(Dataset items)
● ● ● ● ● ● ●

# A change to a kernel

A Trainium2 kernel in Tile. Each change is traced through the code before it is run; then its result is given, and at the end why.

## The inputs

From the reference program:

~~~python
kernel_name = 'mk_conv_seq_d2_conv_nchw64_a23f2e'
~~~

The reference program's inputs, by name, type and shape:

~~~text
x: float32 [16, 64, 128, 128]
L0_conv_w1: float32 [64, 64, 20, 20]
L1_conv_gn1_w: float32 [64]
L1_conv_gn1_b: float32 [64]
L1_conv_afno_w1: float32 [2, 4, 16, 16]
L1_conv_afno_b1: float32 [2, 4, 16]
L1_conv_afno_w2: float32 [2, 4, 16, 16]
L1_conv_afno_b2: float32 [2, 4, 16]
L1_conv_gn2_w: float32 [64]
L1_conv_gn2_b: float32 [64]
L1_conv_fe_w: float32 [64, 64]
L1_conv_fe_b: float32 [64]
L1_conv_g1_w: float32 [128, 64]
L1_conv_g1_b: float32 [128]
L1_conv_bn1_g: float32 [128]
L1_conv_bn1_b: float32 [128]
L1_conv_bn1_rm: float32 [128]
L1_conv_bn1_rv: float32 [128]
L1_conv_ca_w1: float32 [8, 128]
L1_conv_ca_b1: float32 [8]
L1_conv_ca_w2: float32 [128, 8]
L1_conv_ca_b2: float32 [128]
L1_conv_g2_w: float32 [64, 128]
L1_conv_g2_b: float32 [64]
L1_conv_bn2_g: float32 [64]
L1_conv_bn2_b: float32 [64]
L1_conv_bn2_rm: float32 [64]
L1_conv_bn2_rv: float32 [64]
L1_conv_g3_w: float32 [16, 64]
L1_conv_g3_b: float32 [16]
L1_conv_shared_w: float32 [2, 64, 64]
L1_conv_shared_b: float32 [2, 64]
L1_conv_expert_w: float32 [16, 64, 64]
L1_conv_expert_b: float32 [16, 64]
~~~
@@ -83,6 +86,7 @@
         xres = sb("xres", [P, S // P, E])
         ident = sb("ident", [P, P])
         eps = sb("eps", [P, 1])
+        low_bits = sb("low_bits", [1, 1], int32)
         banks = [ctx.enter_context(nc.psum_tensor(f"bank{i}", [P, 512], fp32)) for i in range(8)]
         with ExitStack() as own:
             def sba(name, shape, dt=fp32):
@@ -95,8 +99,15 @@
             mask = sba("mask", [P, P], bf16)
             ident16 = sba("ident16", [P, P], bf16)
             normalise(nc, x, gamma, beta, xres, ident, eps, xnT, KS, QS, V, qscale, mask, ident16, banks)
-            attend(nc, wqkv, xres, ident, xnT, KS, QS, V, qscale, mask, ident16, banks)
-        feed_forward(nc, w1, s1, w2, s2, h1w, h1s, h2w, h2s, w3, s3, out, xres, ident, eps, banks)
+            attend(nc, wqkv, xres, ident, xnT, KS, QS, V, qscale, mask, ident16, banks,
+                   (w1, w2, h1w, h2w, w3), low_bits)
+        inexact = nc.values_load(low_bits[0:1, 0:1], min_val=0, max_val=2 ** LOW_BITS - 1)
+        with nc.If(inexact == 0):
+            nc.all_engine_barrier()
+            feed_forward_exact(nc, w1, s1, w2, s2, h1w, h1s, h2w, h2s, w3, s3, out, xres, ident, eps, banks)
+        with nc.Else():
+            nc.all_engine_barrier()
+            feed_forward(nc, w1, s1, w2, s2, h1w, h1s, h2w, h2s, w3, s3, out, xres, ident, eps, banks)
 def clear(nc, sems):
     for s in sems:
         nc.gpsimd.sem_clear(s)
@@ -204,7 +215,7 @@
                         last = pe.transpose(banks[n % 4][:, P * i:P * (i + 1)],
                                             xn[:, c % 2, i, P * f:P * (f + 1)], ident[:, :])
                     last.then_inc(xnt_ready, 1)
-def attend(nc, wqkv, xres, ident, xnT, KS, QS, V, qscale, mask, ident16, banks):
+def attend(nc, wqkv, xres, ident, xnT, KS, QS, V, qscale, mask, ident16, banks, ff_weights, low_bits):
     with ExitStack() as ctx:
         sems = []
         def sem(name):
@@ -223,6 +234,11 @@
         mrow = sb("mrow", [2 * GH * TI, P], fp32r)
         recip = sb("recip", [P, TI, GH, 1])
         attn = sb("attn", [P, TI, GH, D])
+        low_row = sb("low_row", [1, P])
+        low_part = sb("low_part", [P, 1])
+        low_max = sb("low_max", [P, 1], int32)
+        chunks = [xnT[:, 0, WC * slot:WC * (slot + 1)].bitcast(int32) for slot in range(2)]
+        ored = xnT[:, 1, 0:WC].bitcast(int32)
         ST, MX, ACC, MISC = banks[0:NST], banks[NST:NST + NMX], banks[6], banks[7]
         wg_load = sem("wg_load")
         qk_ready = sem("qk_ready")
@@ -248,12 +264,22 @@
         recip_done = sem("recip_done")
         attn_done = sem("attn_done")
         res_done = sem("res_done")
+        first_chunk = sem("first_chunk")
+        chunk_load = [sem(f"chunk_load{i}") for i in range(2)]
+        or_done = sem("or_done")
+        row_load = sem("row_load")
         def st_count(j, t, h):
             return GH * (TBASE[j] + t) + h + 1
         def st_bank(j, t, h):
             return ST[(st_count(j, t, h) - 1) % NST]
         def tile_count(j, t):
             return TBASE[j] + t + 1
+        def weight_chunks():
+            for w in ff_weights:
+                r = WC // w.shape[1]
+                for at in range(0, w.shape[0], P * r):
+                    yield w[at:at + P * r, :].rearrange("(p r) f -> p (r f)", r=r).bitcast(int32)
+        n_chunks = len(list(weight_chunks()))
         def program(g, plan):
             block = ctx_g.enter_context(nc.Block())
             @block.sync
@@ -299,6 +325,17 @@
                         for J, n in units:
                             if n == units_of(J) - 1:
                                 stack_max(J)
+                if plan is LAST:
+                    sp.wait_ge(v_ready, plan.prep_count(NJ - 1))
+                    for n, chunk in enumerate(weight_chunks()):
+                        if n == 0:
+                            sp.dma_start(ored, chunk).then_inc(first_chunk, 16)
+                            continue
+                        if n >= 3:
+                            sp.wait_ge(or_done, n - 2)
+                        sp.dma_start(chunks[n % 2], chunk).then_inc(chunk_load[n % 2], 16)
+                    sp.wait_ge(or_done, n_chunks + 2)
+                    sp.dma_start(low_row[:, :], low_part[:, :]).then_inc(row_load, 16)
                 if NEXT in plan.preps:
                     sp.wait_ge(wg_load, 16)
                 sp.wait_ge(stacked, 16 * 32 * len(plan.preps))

● ● ● ● ● ● ●

> **Task description**: In the data above, find the line with "for J, n in" and the line with "sp.wait_ge(or_done, n - 2)". Retype both, plus every line between them, exactly.

> **Completed exercise**:
                         for J, n in units:
                             if n == units_of(J) - 1:
                                 stack_max(J)
+                if plan is LAST:
+                    sp.wait_ge(v_ready, plan.prep_count(NJ - 1))
+                    for n, chunk in enumerate(weight_chunks()):
+                        if n == 0:
+                            sp.dma_start(ored, chunk).then_inc(first_chunk, 16)
+                            continue
+                        if n >= 3:
+                            sp.wait_ge(or_done, n - 2)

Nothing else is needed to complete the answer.